◆ **Exercise**
Find the lines below in which the string "being" occurs. Copy each one.

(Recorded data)
--

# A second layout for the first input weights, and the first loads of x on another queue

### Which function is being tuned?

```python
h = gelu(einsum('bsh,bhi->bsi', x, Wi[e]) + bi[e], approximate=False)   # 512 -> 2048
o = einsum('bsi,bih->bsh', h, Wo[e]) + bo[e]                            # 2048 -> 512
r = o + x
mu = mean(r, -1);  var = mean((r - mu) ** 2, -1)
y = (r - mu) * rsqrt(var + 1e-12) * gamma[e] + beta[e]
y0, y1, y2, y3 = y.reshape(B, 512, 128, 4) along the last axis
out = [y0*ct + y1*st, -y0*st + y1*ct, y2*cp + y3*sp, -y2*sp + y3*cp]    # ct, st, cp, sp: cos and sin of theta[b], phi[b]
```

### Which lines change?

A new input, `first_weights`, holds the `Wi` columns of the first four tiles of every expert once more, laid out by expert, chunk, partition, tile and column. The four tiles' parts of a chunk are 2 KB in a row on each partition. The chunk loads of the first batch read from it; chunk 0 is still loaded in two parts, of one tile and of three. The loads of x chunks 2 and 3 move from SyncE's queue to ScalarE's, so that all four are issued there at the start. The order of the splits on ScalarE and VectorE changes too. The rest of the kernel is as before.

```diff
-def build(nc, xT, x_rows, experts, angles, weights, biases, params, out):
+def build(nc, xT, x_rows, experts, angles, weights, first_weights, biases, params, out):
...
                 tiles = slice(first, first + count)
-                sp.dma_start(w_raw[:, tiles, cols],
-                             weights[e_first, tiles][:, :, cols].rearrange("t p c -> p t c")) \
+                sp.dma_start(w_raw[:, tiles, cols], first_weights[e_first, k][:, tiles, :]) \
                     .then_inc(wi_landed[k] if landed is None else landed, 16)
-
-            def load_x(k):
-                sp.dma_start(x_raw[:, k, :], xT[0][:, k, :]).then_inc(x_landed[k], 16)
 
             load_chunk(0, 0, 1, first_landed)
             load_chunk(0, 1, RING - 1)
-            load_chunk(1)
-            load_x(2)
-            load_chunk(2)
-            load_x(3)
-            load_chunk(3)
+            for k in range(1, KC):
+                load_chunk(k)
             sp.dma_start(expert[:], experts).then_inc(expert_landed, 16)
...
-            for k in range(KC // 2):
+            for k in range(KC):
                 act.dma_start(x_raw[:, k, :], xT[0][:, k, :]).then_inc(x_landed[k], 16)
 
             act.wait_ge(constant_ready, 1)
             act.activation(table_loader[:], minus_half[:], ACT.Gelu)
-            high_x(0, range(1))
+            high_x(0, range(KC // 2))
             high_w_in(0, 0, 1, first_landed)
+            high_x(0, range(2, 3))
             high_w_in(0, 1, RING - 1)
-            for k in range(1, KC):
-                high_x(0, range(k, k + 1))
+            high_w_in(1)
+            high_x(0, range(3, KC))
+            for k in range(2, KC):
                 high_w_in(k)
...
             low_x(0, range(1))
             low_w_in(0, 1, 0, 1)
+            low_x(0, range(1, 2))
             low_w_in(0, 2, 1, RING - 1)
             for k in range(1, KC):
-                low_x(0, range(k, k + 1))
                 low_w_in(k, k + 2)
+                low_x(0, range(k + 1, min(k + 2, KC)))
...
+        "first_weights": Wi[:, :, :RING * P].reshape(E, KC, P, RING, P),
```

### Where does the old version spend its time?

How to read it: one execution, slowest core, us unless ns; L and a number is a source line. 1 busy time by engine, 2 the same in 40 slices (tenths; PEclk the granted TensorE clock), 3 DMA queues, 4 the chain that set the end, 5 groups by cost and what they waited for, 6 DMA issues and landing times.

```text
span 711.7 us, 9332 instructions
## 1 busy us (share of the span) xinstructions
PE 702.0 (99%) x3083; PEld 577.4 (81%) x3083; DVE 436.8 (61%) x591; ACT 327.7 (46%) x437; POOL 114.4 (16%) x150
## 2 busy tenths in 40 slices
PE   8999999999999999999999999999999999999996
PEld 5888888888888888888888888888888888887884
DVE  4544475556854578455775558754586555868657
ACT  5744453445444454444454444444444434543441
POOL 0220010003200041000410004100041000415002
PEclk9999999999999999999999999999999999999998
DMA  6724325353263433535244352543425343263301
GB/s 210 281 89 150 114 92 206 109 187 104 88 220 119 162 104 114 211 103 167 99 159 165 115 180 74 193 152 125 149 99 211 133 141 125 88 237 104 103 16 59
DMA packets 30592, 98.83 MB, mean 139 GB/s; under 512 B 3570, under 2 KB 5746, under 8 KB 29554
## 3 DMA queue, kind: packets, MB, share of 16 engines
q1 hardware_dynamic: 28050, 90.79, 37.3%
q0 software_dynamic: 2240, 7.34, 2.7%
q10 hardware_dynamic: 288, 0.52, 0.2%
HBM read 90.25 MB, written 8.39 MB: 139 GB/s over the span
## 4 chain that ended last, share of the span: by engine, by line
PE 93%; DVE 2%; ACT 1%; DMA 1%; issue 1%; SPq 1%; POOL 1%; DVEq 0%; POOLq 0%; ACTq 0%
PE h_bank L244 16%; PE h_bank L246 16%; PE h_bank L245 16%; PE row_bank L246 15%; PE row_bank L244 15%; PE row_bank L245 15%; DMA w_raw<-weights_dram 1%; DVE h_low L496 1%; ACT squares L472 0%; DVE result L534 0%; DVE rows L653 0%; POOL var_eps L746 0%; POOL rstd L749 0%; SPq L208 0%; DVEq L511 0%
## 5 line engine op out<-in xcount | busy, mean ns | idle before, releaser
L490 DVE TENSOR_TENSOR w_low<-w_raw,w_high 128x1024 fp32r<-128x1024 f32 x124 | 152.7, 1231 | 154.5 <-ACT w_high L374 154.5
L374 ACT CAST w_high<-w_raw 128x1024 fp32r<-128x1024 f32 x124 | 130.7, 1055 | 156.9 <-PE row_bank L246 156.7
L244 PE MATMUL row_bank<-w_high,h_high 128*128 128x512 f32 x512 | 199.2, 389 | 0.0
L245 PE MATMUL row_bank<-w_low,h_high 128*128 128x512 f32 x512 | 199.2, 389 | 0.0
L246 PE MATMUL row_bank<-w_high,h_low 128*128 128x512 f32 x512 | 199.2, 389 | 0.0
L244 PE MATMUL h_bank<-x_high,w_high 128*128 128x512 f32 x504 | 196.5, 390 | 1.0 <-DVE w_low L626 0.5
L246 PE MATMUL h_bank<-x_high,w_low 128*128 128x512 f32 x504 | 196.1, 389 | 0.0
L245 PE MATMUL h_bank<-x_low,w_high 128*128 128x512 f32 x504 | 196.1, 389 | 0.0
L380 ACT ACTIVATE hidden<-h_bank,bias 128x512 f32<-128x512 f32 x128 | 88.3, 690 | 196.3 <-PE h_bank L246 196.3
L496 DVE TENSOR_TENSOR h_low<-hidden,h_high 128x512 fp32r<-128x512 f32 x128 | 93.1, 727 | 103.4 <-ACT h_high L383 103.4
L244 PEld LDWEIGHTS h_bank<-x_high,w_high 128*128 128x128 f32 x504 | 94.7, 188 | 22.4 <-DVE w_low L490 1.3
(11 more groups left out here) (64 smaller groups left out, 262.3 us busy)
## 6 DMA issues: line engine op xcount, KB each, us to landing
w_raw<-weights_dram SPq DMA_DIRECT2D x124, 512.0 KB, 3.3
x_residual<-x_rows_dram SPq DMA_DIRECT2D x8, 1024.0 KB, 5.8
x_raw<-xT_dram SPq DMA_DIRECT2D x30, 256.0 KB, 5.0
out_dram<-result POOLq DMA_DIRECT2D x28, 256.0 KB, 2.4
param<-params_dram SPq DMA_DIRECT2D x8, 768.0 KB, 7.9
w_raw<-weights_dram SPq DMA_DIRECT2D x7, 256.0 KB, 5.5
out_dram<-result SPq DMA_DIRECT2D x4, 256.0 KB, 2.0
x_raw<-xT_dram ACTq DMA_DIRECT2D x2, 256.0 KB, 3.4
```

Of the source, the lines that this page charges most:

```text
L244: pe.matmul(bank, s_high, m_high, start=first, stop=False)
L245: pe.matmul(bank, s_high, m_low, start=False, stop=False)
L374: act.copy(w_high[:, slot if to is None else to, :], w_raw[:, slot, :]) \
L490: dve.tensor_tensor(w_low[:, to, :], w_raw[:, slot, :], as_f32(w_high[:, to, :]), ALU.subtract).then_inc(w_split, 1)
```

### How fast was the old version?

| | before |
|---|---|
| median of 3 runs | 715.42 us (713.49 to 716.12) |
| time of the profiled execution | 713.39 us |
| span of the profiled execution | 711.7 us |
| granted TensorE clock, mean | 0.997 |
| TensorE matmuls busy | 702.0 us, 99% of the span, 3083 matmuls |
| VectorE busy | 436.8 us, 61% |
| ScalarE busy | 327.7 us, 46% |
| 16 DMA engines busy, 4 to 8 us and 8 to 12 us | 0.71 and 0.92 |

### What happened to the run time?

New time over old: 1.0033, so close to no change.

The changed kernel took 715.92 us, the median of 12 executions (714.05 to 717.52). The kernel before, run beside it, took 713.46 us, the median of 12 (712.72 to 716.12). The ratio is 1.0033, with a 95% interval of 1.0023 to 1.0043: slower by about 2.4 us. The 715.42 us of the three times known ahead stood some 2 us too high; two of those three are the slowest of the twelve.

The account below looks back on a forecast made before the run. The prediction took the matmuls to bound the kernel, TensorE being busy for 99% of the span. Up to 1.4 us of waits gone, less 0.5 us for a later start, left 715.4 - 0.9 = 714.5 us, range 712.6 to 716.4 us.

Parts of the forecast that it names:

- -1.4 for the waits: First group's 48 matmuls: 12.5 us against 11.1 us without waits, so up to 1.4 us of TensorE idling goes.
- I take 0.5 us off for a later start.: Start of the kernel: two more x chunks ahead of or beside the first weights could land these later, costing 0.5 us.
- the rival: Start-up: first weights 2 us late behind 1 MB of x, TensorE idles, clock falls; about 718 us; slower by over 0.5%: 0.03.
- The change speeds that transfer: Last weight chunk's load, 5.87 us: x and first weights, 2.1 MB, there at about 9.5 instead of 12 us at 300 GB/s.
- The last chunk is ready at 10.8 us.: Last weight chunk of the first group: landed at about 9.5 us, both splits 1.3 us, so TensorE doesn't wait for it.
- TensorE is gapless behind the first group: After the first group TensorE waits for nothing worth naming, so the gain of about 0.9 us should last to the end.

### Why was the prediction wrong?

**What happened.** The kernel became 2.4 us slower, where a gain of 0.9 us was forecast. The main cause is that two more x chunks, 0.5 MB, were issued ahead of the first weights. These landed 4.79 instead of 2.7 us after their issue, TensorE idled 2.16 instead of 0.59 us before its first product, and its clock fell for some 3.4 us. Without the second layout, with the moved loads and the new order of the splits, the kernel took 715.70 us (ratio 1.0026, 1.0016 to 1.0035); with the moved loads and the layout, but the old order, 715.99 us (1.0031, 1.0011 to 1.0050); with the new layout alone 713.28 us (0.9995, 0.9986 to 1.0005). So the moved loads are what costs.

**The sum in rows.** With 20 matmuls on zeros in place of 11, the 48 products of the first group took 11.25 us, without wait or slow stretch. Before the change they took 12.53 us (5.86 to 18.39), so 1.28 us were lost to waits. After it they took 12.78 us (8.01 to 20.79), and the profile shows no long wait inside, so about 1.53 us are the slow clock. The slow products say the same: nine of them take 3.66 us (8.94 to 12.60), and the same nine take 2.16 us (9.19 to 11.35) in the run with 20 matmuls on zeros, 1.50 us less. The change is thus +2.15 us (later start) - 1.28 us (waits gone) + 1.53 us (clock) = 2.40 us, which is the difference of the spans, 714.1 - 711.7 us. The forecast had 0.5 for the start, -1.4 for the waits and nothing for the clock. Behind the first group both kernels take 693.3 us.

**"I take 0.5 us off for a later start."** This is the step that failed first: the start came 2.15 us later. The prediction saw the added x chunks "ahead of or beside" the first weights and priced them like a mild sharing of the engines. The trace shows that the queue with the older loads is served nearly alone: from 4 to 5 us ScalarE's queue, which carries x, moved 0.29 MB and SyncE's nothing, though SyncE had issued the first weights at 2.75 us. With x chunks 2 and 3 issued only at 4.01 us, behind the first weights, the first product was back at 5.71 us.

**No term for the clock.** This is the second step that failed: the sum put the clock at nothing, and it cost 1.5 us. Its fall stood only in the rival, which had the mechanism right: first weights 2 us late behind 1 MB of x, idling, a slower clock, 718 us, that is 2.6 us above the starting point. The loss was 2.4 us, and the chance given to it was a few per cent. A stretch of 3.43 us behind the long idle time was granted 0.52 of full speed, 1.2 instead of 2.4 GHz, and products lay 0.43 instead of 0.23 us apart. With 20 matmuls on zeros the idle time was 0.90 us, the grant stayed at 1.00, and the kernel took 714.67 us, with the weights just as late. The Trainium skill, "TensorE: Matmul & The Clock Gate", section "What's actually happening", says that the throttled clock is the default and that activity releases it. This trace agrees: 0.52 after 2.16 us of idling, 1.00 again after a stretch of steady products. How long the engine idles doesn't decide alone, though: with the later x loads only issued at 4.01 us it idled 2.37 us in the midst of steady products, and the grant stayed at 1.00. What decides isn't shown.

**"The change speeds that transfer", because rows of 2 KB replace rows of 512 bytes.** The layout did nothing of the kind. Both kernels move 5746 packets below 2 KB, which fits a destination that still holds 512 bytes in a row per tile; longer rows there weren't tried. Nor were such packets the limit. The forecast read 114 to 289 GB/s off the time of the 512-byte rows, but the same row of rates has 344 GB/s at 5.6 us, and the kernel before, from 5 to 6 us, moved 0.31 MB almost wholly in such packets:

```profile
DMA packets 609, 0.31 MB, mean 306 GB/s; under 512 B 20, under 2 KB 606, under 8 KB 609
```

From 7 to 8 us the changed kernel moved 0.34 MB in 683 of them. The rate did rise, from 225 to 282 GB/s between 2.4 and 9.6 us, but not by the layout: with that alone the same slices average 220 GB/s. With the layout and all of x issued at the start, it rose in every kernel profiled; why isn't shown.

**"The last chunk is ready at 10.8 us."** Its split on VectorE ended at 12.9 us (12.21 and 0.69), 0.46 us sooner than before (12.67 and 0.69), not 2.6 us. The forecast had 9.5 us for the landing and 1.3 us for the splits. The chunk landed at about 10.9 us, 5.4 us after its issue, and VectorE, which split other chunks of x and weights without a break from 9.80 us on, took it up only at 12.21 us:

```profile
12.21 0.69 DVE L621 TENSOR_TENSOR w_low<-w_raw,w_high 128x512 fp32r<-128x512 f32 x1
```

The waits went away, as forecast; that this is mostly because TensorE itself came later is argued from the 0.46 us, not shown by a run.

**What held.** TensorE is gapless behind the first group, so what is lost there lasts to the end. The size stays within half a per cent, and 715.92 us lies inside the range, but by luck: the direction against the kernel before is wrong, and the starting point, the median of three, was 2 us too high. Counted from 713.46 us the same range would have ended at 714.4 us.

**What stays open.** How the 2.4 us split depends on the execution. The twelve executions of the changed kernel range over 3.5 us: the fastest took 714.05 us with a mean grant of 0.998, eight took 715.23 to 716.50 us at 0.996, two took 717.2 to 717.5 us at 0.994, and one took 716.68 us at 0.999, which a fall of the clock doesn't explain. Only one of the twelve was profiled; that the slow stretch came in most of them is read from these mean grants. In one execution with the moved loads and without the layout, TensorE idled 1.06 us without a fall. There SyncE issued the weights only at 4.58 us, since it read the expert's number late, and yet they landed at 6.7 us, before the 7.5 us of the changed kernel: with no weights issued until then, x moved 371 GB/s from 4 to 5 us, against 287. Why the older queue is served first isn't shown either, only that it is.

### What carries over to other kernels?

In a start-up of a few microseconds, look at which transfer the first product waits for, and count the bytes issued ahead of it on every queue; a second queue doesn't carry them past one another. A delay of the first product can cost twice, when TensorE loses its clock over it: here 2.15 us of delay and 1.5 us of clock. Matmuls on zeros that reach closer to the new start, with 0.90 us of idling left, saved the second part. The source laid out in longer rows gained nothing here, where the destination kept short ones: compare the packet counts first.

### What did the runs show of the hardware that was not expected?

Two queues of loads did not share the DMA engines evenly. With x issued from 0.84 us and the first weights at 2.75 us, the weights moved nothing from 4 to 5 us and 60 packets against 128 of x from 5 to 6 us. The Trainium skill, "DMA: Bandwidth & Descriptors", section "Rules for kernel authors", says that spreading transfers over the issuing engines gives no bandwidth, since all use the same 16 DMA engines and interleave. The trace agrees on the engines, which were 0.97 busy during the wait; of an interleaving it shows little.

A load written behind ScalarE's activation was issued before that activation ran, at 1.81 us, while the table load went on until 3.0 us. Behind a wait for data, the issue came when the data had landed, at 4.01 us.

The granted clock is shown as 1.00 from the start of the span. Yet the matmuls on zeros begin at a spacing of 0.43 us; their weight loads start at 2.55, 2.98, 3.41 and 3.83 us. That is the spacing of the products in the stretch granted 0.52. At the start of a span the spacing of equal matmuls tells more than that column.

--

◆ **Task solution**
### Which function is being tuned?
The account below looks back on a forecast made before the run. The prediction took the matmuls to bound the kernel, TensorE being busy for 99% of the span. Up to 1.4 us of waits gone, less 0.5 us for a later start, left 715.4 - 0.9 = 714.5 us, range 712.6 to 716.4 us.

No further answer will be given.